AISO required a "super energy efficient platform," hence the AMD-powered blades that provide ample performance in a tight power and heat envelope. The BladeCenter server platform is especially suited for IT operations, both big and small, that are striving for energy efficient server computing, says Yost, if for no other reason than "doing more in that same physical footprint."

And IT buyers can soon calculate their own computing capacity upgrades and potential energy savings with set of online tools and consultancy services under the Designed for Efficiency banner.

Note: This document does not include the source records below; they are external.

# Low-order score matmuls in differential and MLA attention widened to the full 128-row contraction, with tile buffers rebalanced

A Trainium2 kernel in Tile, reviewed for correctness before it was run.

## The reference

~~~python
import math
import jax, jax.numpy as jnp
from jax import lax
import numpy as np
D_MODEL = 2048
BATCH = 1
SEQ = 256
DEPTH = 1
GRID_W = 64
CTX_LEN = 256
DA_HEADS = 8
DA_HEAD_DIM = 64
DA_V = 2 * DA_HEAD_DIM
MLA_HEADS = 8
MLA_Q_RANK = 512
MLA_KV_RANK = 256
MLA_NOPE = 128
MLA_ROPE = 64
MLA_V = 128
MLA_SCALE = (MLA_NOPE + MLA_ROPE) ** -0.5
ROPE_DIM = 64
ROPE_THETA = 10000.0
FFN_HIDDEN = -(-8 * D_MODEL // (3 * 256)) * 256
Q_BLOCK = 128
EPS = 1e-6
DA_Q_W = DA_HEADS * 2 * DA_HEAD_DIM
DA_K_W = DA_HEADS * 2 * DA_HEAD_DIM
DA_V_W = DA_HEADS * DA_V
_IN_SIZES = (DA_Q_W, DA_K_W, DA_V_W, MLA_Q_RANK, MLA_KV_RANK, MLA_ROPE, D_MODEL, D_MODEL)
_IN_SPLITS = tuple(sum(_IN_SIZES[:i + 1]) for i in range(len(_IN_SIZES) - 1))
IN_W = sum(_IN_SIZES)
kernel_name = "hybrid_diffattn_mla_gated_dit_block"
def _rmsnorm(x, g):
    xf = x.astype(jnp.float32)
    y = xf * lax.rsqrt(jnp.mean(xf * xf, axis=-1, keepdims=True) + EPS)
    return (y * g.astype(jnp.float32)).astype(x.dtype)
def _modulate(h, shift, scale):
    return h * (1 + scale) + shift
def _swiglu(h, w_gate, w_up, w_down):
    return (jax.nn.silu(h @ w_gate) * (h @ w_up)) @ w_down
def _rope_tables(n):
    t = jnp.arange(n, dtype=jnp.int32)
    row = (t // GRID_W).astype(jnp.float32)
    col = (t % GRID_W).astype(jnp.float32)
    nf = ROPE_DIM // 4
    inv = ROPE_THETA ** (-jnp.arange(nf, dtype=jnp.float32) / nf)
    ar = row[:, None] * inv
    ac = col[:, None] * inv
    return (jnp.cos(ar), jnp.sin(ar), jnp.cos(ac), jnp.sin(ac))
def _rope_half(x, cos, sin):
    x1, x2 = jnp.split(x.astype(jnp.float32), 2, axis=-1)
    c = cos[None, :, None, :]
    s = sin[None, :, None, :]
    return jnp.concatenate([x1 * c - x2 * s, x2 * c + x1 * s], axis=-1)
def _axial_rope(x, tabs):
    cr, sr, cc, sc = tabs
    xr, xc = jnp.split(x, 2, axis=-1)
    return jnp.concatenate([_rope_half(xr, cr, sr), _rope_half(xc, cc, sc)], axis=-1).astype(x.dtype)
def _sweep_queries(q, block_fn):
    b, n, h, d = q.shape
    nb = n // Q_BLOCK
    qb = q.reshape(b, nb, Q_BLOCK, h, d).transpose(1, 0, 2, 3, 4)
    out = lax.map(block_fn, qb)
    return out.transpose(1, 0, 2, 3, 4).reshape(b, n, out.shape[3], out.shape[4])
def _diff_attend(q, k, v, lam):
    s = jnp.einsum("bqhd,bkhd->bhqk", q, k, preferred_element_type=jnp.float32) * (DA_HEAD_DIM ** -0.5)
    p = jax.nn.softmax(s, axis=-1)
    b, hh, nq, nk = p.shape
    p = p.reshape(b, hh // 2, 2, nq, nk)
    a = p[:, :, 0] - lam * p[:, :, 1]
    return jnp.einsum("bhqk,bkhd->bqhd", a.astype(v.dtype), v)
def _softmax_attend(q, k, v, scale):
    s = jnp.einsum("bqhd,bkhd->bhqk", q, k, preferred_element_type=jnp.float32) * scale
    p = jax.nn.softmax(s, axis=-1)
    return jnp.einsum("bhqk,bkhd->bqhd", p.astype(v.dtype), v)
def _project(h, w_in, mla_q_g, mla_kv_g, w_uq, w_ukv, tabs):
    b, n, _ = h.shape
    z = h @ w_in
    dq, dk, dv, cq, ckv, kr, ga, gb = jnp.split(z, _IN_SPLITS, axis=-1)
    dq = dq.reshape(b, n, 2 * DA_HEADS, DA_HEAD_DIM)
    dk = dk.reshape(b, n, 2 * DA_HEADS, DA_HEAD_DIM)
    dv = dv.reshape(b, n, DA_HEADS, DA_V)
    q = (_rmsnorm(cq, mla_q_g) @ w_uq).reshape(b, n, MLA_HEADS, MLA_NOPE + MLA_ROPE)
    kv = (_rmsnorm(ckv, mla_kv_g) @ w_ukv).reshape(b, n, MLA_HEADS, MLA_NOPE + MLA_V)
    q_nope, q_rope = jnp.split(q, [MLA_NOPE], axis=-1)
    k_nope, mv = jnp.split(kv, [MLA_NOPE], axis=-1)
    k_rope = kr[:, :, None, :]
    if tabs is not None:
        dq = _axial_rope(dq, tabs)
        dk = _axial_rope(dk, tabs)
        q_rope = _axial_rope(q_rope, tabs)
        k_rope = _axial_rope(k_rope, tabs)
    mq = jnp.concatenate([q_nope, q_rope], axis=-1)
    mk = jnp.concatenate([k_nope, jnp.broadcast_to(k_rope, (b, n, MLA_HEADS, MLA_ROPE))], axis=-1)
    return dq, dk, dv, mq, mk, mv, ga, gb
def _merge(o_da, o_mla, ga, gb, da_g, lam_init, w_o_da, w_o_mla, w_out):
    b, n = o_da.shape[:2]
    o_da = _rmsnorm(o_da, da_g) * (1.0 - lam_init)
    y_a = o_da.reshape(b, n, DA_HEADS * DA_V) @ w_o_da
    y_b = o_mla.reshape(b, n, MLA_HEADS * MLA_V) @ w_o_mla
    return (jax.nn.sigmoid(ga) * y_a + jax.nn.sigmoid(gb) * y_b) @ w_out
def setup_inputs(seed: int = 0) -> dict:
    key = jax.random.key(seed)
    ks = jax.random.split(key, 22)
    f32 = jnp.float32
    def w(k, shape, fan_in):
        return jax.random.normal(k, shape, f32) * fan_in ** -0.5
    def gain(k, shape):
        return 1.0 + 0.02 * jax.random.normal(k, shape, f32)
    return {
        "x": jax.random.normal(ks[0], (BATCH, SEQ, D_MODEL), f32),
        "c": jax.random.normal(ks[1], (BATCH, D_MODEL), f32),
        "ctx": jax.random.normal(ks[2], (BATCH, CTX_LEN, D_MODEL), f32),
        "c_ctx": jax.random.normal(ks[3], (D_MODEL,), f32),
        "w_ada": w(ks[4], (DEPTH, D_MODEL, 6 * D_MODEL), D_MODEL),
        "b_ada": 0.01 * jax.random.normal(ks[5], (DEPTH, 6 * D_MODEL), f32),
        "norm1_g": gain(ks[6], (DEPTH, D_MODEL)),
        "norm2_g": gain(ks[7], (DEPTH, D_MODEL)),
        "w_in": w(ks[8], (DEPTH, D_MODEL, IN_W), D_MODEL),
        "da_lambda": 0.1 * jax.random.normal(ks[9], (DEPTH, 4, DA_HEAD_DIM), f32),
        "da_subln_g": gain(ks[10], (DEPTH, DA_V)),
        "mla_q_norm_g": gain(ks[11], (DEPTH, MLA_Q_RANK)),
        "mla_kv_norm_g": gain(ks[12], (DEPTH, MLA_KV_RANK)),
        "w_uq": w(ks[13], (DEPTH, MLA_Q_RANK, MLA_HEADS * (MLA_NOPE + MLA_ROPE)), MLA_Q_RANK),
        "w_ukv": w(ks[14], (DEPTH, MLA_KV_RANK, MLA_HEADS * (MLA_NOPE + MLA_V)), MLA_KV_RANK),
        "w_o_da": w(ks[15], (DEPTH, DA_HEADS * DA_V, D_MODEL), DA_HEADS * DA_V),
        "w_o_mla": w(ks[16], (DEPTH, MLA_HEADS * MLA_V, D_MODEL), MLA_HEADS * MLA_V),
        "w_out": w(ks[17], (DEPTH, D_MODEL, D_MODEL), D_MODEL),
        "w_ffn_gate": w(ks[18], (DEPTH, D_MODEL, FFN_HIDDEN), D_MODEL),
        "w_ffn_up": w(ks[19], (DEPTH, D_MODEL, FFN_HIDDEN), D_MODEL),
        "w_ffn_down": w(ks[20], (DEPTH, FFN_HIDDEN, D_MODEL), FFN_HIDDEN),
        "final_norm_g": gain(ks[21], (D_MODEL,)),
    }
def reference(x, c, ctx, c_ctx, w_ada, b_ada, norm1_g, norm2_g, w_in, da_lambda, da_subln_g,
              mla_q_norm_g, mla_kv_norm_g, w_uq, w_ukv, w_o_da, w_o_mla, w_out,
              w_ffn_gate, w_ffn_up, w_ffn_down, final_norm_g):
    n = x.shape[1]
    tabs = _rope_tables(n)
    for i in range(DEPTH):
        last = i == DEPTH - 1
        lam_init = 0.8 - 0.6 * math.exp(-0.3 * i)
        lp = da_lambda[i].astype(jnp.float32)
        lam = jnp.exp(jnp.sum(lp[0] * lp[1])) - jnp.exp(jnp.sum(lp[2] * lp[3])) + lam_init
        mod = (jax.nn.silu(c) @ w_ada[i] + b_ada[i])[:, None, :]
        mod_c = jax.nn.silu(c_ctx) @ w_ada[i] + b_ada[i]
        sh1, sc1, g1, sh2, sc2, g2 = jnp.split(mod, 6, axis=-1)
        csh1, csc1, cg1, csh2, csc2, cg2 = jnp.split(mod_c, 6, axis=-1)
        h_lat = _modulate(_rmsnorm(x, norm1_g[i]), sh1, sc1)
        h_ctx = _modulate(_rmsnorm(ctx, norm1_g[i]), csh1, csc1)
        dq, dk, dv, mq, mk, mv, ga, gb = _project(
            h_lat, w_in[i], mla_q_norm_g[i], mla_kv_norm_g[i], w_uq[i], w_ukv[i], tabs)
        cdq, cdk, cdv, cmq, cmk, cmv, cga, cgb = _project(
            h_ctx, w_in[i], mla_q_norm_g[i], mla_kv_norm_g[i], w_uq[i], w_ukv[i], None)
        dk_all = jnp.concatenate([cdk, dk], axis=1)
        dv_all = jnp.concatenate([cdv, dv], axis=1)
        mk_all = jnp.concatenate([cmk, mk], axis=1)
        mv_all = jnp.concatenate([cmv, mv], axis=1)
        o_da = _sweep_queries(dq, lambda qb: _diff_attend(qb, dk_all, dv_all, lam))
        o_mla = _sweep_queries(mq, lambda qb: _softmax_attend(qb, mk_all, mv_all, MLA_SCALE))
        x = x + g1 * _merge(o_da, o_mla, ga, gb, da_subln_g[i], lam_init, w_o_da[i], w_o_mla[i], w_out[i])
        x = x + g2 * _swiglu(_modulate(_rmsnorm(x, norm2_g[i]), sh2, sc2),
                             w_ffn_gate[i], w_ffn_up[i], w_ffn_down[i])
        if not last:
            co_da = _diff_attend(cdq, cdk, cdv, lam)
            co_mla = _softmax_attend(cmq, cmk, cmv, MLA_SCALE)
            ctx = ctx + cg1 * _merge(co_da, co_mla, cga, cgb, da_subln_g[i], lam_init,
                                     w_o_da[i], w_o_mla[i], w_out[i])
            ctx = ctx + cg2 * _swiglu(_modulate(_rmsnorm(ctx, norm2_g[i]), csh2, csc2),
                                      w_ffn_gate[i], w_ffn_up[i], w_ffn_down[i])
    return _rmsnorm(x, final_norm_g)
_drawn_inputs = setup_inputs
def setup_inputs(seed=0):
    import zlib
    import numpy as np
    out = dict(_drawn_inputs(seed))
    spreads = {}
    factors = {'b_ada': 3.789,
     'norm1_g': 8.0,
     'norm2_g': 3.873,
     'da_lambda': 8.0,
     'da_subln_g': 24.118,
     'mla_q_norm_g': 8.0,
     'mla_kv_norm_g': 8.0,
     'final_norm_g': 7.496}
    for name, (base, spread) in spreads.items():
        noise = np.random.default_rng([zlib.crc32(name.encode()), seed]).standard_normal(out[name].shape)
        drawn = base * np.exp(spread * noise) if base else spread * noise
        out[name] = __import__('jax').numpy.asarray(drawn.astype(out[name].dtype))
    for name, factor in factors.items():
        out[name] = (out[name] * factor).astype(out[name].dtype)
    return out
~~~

The tools are aimed at IT managers that are struggling to grow capacity and keep energy costs in check, but for whom an AISO-style data center isn't realistically in the cards. "The average CIO says, 'I'm never going to do that. What's in it for me?'," says Yost.

IBM hopes that Designed for Efficiency will help put those questions, and the notion that green computing is cost prohibitive, to rest.

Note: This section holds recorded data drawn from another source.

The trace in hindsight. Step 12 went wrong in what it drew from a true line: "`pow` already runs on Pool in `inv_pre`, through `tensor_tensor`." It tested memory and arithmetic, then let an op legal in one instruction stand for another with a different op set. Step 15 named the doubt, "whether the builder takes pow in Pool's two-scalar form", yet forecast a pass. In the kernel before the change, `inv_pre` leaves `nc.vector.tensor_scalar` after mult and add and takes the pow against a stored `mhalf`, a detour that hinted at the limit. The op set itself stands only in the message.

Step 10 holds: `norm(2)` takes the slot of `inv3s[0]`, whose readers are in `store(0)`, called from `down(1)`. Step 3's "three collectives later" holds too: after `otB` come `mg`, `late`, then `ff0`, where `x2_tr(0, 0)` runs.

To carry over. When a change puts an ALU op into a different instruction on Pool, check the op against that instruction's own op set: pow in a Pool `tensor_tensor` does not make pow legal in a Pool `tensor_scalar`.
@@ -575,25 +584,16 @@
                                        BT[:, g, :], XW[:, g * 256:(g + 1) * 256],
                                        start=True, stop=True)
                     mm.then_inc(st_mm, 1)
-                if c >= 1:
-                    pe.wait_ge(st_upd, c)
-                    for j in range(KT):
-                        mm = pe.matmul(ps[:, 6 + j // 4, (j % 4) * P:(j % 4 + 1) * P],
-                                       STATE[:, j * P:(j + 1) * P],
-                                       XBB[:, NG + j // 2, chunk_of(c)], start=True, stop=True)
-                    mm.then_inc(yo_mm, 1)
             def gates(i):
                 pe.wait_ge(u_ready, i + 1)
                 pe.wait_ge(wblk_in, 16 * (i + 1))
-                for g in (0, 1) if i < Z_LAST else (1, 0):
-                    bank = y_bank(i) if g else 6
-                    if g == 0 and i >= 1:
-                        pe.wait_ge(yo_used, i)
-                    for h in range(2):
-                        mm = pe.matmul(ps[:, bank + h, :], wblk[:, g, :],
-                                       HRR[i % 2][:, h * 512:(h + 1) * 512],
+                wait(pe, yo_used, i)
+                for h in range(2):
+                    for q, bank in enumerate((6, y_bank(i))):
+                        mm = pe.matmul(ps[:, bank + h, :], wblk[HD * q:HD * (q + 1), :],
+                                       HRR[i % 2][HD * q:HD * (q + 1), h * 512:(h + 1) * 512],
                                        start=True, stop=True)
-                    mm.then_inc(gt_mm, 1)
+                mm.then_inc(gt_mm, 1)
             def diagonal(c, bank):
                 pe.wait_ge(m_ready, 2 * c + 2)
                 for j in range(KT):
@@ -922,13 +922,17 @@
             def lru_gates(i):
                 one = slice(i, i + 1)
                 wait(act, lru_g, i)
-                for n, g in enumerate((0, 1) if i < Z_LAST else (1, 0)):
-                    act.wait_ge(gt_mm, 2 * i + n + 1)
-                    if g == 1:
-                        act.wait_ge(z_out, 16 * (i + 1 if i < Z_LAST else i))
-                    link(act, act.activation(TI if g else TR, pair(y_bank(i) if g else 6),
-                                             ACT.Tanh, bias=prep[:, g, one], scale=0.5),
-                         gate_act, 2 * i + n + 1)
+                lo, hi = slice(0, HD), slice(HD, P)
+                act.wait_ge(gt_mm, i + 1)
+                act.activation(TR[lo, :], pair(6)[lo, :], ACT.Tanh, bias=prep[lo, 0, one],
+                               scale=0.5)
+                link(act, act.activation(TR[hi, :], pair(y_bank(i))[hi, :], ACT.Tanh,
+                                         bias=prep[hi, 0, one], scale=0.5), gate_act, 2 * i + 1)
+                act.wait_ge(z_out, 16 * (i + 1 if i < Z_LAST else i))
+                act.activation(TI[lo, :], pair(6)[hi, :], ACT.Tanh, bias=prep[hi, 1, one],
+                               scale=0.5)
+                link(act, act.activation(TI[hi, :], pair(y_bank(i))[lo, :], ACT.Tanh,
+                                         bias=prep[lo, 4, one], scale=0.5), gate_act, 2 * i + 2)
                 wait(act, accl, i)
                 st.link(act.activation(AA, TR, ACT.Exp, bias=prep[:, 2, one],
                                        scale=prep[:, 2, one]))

IBM's server hardware also plays a role. In addition to low-power processors, a BladeCenter chassis can be outfitted with an advanced management module that "allows clients to know exactly how much power they're using." While monitoring may be a handy feature, the real draw is power management. Among the module's several capabilities, "the client can cap the amount of power consumed," reports Yost.

Squeezing every last bit out of renewable sources won't end with Green Inauguration Ball website, however. AISO is continually working to optimize its data center. These efforts include the use of thin clients in lieu of desktops, turbines to draw power from heat exhaust, and new air units to cool the server room that that "have only two moving parts: fans and a solenoid," says Phil Nail.

More importantly, they draw only "600 watts," less than some desktop systems and servers.

Such electricity-sipping components may seem unfathomable for operators of power-hungry data centers, but such forward looking investments are part of the reason, says Nail, that AISO remains the "only green data center, powered by ourselves and 100 percent solar."